I had the opportunity to meet a lot of people I know that I would've not met otherwise. The young man who was my roommate had been in and out of facilities for most of his life, and he had no idea why. I remember that he related to me that he felt his parents just didn't want him. I couldn't see anything wrong with him from where I was standing, but then again I was just in the 6th grade.
There was a phone list that we had to sign up for in order to call home. One of the other people there had signed up for the next day in advance, and I asked her if he could do that. She said no and erased his name and put my name up there - I was happy because I thought I'd be the first in line to talk to my parents the next day, however the young man who saw that my name was in place of his assumed I erased his name. He shoved me to the ground and started hitting me (he was maybe four years older than I was at the time and much bigger).

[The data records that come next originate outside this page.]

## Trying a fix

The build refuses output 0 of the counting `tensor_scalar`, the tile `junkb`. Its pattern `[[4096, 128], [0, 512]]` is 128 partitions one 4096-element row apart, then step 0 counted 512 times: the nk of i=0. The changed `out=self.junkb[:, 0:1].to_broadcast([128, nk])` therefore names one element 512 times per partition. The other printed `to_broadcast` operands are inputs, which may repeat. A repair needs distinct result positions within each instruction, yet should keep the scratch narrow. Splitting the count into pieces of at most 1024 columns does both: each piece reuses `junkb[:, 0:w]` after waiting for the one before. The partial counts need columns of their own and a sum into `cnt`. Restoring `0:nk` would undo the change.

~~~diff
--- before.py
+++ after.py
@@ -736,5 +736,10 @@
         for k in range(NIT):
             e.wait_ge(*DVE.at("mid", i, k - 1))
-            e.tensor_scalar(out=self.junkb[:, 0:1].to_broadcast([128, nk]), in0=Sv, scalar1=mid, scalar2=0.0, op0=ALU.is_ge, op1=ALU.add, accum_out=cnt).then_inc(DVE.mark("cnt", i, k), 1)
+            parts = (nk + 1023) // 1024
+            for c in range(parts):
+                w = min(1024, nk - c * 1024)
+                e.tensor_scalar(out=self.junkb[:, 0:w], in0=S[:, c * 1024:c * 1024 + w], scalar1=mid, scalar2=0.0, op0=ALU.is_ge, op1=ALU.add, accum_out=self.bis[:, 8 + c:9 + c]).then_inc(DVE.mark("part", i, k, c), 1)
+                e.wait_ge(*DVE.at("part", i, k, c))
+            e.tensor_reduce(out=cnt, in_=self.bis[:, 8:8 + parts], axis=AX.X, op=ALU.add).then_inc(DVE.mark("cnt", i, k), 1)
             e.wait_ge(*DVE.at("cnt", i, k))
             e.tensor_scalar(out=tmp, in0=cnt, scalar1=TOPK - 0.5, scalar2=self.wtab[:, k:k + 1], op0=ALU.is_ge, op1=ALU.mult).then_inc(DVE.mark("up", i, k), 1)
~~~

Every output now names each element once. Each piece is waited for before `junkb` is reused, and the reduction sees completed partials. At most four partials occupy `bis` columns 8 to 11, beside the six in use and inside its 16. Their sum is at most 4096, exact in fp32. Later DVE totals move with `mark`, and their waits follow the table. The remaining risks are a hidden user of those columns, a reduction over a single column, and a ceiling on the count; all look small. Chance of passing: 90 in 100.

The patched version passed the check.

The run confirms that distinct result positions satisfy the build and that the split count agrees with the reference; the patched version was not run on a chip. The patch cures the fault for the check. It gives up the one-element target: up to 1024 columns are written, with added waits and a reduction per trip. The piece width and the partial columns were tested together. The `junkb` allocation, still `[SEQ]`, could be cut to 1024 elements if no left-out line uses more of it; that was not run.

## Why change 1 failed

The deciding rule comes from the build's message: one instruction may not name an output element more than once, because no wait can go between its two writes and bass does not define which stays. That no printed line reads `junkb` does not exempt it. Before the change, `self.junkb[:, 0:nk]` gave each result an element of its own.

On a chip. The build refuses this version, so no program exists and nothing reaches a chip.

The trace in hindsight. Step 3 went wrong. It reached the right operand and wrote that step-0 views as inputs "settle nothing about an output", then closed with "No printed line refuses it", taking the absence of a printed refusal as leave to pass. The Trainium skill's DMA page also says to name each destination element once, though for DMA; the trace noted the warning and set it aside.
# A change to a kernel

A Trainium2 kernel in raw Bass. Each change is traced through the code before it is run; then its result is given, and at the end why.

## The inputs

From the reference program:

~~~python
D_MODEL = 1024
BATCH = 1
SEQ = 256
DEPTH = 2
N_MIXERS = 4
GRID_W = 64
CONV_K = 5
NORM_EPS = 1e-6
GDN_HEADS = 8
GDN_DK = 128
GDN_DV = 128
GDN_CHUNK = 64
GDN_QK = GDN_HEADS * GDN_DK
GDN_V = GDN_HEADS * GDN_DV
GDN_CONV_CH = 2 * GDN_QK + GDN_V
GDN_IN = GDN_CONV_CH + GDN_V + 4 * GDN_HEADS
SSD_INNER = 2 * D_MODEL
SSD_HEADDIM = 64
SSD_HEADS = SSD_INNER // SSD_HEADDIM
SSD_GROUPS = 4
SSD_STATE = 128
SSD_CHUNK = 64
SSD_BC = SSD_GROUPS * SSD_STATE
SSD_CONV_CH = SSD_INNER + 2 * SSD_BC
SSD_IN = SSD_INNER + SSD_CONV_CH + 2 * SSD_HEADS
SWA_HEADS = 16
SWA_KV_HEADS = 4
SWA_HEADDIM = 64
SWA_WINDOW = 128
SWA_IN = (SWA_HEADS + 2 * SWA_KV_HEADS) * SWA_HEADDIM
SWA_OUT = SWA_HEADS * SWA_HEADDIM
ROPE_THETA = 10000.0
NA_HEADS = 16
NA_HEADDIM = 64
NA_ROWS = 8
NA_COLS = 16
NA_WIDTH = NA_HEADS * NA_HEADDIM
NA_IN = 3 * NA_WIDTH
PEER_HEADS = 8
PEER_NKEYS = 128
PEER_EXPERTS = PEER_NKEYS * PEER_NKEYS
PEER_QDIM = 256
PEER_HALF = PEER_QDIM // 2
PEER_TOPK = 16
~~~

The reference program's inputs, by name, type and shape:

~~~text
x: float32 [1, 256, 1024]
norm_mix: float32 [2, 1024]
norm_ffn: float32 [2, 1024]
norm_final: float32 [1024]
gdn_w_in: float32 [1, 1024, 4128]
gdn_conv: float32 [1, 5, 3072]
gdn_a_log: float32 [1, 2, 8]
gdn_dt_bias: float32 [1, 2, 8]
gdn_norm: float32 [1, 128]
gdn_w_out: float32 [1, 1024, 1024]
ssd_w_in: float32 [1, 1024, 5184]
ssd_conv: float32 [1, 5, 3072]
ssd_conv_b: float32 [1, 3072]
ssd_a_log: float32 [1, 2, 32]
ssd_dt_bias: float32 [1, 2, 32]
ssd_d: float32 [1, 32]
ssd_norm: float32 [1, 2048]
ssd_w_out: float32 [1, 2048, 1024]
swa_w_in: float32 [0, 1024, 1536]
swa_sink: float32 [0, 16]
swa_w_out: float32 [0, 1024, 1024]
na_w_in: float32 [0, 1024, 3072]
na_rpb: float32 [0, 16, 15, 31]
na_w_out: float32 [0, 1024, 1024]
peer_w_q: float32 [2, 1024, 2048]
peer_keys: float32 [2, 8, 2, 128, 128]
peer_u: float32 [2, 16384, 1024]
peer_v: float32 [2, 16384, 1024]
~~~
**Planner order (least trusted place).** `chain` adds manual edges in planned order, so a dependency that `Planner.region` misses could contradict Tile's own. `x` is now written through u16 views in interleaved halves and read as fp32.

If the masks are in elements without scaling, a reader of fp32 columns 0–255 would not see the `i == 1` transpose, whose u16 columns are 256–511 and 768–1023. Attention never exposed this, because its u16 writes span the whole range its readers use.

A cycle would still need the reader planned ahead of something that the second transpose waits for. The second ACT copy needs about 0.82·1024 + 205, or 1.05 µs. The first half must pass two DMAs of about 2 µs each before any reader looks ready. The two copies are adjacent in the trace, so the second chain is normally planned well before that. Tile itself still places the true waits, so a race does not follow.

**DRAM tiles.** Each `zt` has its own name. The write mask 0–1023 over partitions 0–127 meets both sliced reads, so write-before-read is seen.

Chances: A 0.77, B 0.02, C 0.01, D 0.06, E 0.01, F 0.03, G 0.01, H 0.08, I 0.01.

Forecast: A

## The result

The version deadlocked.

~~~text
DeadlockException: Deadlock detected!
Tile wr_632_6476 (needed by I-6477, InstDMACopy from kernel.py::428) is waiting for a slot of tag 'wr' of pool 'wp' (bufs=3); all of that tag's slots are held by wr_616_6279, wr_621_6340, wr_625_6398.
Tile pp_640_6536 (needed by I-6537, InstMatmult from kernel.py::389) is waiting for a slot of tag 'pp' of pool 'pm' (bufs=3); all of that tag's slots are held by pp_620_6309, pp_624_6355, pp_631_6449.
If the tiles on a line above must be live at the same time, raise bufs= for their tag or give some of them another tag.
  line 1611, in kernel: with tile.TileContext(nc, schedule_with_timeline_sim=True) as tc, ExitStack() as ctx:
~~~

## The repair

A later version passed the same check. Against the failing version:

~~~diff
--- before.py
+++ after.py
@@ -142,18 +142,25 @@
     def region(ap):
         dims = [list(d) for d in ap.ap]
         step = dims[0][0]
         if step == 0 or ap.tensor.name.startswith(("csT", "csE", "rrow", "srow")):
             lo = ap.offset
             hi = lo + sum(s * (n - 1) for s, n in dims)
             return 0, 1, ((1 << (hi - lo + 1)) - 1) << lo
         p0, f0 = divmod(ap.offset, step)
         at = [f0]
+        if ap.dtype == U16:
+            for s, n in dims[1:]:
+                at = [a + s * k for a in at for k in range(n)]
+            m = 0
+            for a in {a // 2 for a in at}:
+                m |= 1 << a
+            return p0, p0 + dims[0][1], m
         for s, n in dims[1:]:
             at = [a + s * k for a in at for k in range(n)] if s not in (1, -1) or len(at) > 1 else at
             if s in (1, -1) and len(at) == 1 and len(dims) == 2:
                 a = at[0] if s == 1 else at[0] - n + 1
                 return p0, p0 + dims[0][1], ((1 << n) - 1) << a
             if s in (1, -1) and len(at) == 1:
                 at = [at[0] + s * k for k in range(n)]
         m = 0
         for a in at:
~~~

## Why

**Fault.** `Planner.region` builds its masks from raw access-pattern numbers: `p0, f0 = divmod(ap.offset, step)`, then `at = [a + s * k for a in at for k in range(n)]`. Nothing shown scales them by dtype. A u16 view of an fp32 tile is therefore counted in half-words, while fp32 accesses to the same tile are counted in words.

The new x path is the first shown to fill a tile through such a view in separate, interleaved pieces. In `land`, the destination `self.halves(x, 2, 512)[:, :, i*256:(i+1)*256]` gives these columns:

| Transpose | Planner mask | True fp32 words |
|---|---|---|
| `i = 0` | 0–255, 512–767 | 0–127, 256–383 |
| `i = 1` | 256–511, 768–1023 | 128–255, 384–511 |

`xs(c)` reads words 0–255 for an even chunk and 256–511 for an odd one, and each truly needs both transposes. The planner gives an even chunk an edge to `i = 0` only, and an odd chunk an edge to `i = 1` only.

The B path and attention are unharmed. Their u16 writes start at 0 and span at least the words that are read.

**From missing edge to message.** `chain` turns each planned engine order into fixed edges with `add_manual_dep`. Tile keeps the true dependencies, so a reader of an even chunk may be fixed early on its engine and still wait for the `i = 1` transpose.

For that fight, we were both sent to "quiet areas" for 24h. These were, to the best of my recollection, small, cold, bare concrete rooms with a thin mattress in the center of the room, a mirror in the upper corner of the ceiling (so staff could see against the wall where the door was), a heavy steel door that was painted blue, and a white plastic bucket in the corner to relieve myself in. All I can really remember of my time in there was that I was cold and angry.
Other people that I met in there were severely suicidal, had thoughts of burning down their home, obsessions with hurting other people, or were there because they had become, like my roommate, forgotten by loved ones.
I realized while I was laying awake in my room one night that my life wasn't nearly as bad as some of the other lives which mine had briefly intersected. My parents loved me. I didn't want to hurt anyone or burn anything. I was determined to leave the place I was in.
In retrospect, it was one of the best and worst experiences of my life. Bad because I don't think I had wanted to see at that time how bad things can get for some people. Good because it *did* show me how bad things can get for some people. I realized I wasn't so bad off.